Rosie Nightingale Homecare provides care to 49 people living in their own homes, including; older people, people living with dementia and people with physical disabilities. The service is based in the Harwood, Horwich and Westhoughton areas of Bolton with a head office in Bolton. At our last inspection we rated the service good. At this inspection we found the evidence continued to support the rating of good and there was no evidence or information from our inspection and ongoing monitoring that demonstrated serious risks or concerns. This inspection report is written in a shorter format because our overall rating of the service has not changed since our last inspection.
The service continued to protect people from the risk of harm or abuse. Safeguarding policies and procedures were robust and had been followed when required. Staff could identify safeguarding concerns and knew how to raise them appropriately.
Risk assessments had identified the individual risks people needed support to manage and plans had been developed to minimise the potential for harm. Environmental risk assessments ensured staff were aware of potential hazards at each property they visited.
Staff had been recruited safely with all necessary checks being completed prior to them starting to work with people. Staffing was sufficient to support people safely. No one told us they felt rushed.
Medicines were managed safely. Staff had received training in medicines. Regular spot checks and audits ensured records were accurate.
People were protected from the risk of infection. Staff were trained in infection control and had access to appropriate equipment, including gloves and aprons which had been supplied by the service.
The service learned from their experience and improved their practice in response to incidents. One example had been developing a more effective system for recording variable dose medicines such as warfarin.
People's needs had been assessed prior to their package of care starting. Care plans had been developed to meet people's needs which reflected good practice guidance.
Staff had received appropriate training and had the necessary skills and knowledge to provide care and support effectively. Some staff had completed further qualifications, including NVQ 2 and 3.
People received support to maintain their nutrition. The service had introduced cooking skills in their recruitment processes to ensure staff could provide meal support as preferred by the service users.
The service worked cooperatively with other organisations and services to ensure people received a coordinated level of care and support.
The service had supported people to access health services in a timely way. They had also promoted health and wellbeing by addressing broader issues such as isolation, communication needs and emotional wellbeing.
People signed their care plans to indicate they had consented to them. Staff were aware of the importance of gaining consent before providing care and support. The service was working within the principles of the Mental Capacity Act (2005) and had considered people's capacity in relation to specific decisions about their care and support.
People told us staff were caring and kind and went the extra mile for them. Relatives praised the commitment and dedication of the staff and service.
People's rights were included in the service user guide which was kept in the care record in people's homes. These rights included statements in relation to dignity, respect and equality.
The service had made efforts to understand people's communication needs and preferences. There had been several examples of individual communication strategies being developed to maximise individuals choice and control.

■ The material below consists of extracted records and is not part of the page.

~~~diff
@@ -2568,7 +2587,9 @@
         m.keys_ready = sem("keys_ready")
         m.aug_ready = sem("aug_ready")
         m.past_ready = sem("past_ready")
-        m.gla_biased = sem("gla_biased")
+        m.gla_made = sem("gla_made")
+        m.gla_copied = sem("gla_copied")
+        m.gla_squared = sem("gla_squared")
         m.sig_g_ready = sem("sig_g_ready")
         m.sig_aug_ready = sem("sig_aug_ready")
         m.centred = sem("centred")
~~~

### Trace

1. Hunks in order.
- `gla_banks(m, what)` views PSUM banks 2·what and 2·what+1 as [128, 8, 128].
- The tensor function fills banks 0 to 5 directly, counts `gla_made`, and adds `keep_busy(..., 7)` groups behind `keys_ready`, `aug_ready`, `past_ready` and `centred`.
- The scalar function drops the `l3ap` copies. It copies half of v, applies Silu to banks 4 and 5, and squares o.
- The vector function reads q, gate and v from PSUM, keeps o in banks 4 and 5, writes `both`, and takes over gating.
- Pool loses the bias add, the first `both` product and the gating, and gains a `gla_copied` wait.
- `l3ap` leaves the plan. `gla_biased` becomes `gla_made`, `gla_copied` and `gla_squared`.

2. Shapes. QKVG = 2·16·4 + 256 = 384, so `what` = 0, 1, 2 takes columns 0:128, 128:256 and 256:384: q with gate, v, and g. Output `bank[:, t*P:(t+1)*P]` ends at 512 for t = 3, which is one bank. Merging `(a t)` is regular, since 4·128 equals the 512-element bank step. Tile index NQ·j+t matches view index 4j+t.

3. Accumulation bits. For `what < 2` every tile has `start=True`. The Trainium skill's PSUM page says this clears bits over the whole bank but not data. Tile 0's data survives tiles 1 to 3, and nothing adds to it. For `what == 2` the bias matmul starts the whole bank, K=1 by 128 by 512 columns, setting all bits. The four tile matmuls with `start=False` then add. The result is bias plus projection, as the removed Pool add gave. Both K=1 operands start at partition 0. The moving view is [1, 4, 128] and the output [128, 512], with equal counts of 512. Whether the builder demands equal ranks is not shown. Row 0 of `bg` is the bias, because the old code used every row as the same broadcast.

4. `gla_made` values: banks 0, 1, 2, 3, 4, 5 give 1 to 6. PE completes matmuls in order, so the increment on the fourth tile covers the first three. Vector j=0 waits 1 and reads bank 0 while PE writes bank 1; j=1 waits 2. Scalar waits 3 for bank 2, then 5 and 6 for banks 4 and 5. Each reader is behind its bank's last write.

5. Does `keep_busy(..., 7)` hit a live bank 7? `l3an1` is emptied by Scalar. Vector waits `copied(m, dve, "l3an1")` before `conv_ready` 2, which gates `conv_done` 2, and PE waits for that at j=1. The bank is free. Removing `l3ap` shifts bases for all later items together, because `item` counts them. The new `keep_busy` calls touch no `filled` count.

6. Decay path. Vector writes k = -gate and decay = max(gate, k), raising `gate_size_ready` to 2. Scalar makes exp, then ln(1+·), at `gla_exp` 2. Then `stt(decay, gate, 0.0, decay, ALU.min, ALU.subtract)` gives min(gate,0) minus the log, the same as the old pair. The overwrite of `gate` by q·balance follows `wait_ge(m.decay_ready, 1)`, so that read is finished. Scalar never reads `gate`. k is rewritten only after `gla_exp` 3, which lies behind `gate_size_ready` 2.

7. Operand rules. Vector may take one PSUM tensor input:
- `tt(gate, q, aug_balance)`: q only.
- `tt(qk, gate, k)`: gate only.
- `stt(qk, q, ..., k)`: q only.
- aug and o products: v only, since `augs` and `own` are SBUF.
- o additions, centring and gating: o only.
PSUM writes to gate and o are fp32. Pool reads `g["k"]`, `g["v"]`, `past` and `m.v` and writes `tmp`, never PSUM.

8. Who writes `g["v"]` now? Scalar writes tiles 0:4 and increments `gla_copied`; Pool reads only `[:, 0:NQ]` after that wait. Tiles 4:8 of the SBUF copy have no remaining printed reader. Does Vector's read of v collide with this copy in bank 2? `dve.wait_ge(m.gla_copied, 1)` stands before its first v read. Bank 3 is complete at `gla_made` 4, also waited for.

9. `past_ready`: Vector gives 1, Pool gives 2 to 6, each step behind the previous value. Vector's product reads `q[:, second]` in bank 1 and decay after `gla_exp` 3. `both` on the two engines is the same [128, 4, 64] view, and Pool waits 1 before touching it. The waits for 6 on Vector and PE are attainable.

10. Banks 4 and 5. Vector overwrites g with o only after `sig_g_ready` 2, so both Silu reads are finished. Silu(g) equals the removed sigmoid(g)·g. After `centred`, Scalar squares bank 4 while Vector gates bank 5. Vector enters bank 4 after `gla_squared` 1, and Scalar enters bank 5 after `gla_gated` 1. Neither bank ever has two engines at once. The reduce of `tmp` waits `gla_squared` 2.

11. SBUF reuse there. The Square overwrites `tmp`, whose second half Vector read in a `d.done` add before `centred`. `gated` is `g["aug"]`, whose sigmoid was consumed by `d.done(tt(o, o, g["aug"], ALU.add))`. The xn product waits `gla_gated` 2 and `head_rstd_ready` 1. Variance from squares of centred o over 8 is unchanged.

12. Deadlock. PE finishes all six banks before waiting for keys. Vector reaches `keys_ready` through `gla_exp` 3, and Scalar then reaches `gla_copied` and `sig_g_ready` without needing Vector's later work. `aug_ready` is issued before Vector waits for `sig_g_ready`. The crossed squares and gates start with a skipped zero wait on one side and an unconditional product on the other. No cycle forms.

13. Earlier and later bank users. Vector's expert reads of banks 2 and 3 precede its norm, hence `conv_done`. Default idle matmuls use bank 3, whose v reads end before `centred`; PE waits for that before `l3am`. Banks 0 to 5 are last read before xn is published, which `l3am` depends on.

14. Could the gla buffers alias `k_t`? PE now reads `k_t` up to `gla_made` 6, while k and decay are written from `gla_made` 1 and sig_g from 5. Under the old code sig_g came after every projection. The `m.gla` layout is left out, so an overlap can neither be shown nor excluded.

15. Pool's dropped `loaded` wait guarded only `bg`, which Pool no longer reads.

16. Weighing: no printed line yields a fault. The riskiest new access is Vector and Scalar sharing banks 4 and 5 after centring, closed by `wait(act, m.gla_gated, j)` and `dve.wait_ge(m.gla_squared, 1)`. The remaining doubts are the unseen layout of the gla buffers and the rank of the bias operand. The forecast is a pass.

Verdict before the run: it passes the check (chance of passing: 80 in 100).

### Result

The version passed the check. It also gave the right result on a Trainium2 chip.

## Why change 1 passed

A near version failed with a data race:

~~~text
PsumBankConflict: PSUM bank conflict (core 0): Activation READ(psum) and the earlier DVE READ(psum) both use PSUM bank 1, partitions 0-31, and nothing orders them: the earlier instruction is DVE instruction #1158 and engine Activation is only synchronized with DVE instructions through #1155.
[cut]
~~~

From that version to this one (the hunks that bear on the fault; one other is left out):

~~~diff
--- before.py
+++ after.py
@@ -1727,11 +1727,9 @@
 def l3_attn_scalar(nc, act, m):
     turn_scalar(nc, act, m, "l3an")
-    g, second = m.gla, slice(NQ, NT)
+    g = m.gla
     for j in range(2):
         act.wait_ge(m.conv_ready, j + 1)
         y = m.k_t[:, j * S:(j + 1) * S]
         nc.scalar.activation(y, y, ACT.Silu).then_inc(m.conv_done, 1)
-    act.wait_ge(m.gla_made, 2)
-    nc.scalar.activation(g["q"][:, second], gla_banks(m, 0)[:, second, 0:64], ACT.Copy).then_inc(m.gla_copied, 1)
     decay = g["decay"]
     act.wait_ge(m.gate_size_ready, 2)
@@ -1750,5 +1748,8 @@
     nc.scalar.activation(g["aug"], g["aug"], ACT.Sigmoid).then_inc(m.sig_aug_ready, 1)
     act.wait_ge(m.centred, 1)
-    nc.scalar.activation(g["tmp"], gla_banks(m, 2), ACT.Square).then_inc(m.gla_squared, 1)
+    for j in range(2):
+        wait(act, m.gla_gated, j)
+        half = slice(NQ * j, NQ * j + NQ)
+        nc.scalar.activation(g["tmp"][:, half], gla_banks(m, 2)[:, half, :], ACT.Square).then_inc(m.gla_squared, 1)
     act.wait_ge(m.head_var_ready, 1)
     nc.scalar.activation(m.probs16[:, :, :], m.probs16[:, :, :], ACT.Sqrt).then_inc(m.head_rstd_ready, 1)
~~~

People's views on the care they received were sought through an annual survey and also informally throughout the year.
People continued to receive care which was personalised and responsive to their needs. Care plans were person centred and reflected the person's choices, background and preferences.
There was a complaints policy which had been followed when required. People were aware of how to raise any concerns and reported being responded to quickly.
People had been supported at the end of their life to have as comfortable and pain free death as possible. Though the service did not provide this type of support routinely this had increased recently. The service worked with people, their families and community based health professionals to ensure a coordinated compassionate service.
The service had a clear set of values and commitment to providing high quality care. Statements about this had been included in the service user guide. Staff were aware of the values and culture of the service and felt committed to achieving these goals.
The people who used the service and staff all praised the registered manager and said they found them to be clear about standards and to be approachable and supportive.
The service had effective governance and auditing systems to ensure care had been provided as detailed in the care plans and professional standards had been maintained. Any gaps identified by audits had been addressed.
The service had regular quality assurance meetings with the local authority who told us they experienced a good level of cooperation from the service who they reported worked very closely with them.
Effective communication systems had been developed using technology to ensure the team were up to date with any changes in policy and practice. Staff also used a secure social media app to communicate with each other throughout their shifts.
An annual staff survey invited staff to comment on what was going well and what could be improved. The registered manager had responded to some of the improvements suggested but had not always informed staff they had done this.
The service works with partner organisations and stakeholders and have shared their skills and knowledge.